> _Task to complete_
Return the lines from the start of the data through the line with "A Trainium2 kernel". Include both of those lines and no others.

> _Source records_
####
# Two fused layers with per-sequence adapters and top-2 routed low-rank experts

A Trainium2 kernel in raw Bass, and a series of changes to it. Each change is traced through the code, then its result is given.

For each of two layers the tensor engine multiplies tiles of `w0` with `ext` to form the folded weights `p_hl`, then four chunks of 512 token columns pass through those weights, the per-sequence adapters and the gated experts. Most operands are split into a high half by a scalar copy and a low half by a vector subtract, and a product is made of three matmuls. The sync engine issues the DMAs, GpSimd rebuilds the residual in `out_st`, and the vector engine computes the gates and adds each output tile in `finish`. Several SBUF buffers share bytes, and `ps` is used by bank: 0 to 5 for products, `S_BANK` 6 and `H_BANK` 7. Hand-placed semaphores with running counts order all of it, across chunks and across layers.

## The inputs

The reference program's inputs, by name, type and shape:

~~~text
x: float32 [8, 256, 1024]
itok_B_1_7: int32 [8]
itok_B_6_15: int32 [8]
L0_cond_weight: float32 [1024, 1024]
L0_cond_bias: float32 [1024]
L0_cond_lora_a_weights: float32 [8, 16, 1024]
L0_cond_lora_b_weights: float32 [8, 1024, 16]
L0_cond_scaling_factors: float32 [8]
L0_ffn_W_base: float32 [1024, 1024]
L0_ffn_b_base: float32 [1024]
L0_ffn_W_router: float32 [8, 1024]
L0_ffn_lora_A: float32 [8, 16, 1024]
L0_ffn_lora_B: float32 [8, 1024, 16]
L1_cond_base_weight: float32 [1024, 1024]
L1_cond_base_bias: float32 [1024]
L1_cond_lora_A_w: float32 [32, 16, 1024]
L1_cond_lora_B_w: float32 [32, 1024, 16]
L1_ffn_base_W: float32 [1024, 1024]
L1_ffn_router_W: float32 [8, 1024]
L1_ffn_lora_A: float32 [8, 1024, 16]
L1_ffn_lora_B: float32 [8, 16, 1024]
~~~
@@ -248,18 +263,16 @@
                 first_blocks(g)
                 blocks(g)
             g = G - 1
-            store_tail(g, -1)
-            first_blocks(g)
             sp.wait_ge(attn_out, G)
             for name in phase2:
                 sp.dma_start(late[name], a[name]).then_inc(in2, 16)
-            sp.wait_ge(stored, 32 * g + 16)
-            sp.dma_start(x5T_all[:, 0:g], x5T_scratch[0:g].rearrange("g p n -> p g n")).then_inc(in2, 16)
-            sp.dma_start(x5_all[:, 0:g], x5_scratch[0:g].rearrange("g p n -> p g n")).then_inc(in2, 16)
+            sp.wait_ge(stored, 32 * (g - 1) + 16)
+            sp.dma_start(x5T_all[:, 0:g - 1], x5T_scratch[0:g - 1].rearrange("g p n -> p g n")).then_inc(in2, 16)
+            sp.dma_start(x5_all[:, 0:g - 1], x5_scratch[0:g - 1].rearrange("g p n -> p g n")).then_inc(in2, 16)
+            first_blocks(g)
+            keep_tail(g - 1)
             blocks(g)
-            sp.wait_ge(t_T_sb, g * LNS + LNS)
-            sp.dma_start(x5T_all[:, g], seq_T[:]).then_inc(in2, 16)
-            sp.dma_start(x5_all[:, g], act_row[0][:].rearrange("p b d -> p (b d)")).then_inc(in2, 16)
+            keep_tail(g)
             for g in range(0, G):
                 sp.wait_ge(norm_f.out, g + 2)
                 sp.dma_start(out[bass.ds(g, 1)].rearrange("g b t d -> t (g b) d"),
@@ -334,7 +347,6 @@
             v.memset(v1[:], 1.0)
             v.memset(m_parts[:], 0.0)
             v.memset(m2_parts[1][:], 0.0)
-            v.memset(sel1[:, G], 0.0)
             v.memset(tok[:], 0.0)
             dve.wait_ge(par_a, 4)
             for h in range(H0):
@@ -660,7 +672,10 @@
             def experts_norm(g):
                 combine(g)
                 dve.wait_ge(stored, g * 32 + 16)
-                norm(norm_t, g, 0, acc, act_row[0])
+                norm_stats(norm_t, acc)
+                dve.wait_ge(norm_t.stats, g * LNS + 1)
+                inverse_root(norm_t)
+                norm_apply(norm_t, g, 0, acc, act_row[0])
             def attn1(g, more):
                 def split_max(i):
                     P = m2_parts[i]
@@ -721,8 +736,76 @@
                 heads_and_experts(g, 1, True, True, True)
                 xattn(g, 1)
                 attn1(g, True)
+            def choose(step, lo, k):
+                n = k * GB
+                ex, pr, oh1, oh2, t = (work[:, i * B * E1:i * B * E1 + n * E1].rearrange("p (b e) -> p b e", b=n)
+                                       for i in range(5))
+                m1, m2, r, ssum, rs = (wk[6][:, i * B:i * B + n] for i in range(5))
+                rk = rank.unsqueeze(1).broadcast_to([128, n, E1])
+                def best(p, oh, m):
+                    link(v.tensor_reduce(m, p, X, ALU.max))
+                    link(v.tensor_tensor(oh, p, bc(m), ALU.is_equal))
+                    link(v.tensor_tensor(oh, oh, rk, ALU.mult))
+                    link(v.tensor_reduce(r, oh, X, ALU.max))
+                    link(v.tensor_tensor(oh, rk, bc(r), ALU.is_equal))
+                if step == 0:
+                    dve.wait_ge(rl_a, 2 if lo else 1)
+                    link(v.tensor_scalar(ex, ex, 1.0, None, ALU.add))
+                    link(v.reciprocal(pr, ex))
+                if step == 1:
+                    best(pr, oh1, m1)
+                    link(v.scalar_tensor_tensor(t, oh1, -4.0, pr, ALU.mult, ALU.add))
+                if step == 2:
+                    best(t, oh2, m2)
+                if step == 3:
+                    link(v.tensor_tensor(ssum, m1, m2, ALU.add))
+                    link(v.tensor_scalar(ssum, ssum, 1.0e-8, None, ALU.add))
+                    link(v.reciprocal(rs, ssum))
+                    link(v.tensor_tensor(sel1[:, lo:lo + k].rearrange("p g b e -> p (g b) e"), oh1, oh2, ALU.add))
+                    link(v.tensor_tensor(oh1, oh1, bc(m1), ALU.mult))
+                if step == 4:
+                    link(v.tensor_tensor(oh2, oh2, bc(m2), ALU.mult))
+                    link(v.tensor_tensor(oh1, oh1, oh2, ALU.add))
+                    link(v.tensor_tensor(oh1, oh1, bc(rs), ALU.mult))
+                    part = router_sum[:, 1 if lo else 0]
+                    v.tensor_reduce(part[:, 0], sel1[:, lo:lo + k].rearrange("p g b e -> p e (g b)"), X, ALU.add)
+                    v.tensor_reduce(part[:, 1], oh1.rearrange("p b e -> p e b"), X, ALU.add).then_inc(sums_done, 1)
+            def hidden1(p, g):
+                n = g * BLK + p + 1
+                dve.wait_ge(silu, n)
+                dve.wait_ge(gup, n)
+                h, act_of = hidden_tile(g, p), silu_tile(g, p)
####
> _Answer to this exercise_
# Two fused layers with per-sequence adapters and top-2 routed low-rank experts

A Trainium2 kernel in raw Bass, and a series of changes to it. Each change is traced through the code, then its result is given.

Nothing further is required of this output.